That’s the setup, or plot. Everything is going well for Kavanagh and not so well for Brennan. Schoolboy living much the same life and living in fear of the psychopathic priest,  Condor, head of discipline at school, not a Redemptorist, who had a low view of adolescent boys and was quite prepared to whip them all the way into heaven.

Throw into the mix, Blaise Foley, with the large house and the kind of money that makes Kavanagh look like a car salesman. Foley is a live-in boarder at the school. He’s been expelled from other schools. He’s the catalyst for disequibrium, with strange ideas that are so far out they might even be Protestant. It was Foley’s idea to steal the ‘A-level’ exam papers they needed to sit.   

It’s a heist movie, in reverse. They need to return the exam papers, after copying them, so they don’t get caught.

In the final section of the book we have the return to equilibrium. Our narrator is working as a technician in the Anatomy School of Queens University in Belfast. Kavanagh is studying medicine, but put it off for a year to do a Bsc, while he pursues the virginal, Pippa, who’s  quite prepared to wait, however, long it takes to please and worship God. She too is studying medicine. Brennan agrees to run an experiment for Kavanagh in the Anatomy rooms, an overnighter, and that’s when he bumps into a backpacker from Australia. A real girl and she seems interested in him. Will Brennan find salvation between her legs, is not the whole of the question or the answer. That would be too easy. Fling in the return of a drunken Foley. There you have it. Read on.  

Simon Sebag Montefiore (2003) Stalin: The Court of the Red Tsar.

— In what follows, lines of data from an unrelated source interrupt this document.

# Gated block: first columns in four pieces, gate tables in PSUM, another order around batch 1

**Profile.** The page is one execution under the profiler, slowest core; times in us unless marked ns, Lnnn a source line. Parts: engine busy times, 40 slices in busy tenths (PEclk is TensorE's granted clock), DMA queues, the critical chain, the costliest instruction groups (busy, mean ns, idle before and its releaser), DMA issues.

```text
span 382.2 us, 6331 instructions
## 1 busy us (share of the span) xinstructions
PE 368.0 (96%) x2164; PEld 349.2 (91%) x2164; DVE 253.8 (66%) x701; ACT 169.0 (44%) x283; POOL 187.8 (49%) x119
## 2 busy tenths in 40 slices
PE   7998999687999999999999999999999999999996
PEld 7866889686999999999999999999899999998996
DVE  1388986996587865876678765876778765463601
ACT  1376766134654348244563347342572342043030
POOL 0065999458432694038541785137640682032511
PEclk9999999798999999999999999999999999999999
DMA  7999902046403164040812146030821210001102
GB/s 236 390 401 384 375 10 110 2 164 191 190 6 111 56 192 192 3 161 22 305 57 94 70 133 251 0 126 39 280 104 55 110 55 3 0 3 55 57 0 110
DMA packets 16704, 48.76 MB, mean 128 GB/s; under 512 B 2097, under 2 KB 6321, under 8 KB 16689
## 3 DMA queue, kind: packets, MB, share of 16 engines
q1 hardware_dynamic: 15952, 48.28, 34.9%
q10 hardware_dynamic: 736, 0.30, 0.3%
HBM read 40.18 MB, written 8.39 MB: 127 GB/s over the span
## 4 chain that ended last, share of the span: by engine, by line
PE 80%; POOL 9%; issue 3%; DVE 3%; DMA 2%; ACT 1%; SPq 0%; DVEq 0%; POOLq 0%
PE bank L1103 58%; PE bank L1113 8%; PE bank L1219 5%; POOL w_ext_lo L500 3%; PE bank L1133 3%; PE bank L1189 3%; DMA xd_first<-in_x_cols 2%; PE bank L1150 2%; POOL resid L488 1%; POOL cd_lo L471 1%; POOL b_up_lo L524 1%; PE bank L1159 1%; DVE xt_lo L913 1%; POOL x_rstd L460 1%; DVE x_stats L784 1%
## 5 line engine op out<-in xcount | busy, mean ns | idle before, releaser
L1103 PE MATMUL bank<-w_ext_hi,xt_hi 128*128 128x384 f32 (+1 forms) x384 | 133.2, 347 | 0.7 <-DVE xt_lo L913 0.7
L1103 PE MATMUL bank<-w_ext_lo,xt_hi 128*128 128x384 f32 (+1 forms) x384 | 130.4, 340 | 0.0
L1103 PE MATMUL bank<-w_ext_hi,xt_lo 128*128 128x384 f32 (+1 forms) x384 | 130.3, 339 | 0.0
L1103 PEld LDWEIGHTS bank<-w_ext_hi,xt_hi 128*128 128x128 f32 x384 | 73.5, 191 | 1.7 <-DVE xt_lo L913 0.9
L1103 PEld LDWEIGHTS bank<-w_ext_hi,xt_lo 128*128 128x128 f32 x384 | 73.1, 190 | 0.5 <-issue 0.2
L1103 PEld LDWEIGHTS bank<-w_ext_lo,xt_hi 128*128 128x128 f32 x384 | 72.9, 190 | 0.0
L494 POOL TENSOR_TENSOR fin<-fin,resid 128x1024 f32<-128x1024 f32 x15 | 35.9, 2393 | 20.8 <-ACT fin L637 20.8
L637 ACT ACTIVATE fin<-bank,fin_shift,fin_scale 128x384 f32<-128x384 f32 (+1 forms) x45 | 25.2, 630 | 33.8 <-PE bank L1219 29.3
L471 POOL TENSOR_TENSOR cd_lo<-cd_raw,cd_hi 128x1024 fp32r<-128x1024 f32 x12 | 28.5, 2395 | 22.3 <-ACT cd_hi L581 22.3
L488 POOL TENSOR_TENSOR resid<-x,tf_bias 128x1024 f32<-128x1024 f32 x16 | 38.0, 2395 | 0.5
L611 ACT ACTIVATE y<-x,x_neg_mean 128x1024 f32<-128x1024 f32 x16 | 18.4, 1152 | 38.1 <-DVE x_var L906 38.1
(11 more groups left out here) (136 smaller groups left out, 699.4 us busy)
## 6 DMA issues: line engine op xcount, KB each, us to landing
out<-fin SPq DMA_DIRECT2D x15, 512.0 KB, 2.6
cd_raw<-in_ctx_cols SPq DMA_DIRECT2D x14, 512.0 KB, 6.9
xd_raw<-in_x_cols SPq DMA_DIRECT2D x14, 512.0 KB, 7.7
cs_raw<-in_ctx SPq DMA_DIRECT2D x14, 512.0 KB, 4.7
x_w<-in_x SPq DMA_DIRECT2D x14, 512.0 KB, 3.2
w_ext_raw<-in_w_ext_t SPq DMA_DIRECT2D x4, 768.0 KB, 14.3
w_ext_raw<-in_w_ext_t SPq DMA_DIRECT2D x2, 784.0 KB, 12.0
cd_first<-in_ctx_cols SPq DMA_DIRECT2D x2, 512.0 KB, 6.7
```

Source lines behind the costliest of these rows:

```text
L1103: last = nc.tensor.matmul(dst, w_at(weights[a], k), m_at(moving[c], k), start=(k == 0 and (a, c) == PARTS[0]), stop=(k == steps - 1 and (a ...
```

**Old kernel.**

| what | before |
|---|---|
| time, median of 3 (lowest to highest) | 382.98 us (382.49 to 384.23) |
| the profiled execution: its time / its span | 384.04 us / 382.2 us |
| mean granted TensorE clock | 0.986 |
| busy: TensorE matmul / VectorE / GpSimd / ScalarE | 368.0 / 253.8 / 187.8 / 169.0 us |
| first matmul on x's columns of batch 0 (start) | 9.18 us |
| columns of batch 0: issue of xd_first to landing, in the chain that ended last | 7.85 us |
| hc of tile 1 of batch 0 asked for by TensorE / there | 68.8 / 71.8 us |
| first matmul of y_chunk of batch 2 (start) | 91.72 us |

Simon Sebag Monefiore won the British history book of the year with his portrait of Stalin and his followers. They were always one step away from being shot, tortured in the Lubianka, and beaten to death. Their families facing the same fate, or being sent away to the gulags. Stalin only wanted true believers in Stalinism, in Marxism, in Leninism, in his leadership to a mythical Bolshevik and true socialist revolution. Self-taught, a voracious reader of books and men. Stalin saw plots and conspiracies everywhere. If they didn’t exist he would invent them. Yet when Hitler betrayed him and his troops invaded the Soviet Union, Stalin refused to believe he’d been duped, despite countless reports telling the Communist leader the day, Sunday 21st June 1941, Operation Barbarossa would take place. The Great Patriotic War, as the Soviet Leaders termed it, had begun and because its dictator refused to believe, the Soviet Union was unprepared.

The Soviet Union paid in blood. Around 27 million war deaths in the USSR, compared to less than 5.5 million German war deaths. British and American casualties of less than half a million. https://worldwar2-database.blogspot.com/2010/10/world-war-ii-casualties.html. Around two million German women raped in the advance to Berlin.   

Montefiore gives us other rough figures of Stalin and his henchmen’s tyranny. Two famines, constant hunger, ‘perhaps 20 million killed, 28 million deported, of whom 18 million had slaved in the gulags.’

‘Yet,’ Montefiore notes, ‘after so much slaughter, there were still believers’.

When what Churchill termed ‘the iron curtain’ had descended, the Allied nations that had won the war had split, Truman was in the Whitehouse, Labour were in power in Britain and Churchill like his country and the British Empire was bankrupt. America had the atomic bomb they had used at Hiroshima and Nagasaki. Soviet spies had made copies of their plans and the USSR was the second nuclear power with the explosion of the hydrogen bomb. Two world powers stood nose to nose.

True believers, then, as now, with Putin, suggest all this bloodletting and suffering was necessary. That the Soviet Union wouldn’t have been able to industrialise and mechanise in constant five-year plans and drag a largely rural nation in a short amount of time to face the existential threat of fascism and Hitler’s subjugation of what the Nazi leader thought of an inferior breed of Slavic people.  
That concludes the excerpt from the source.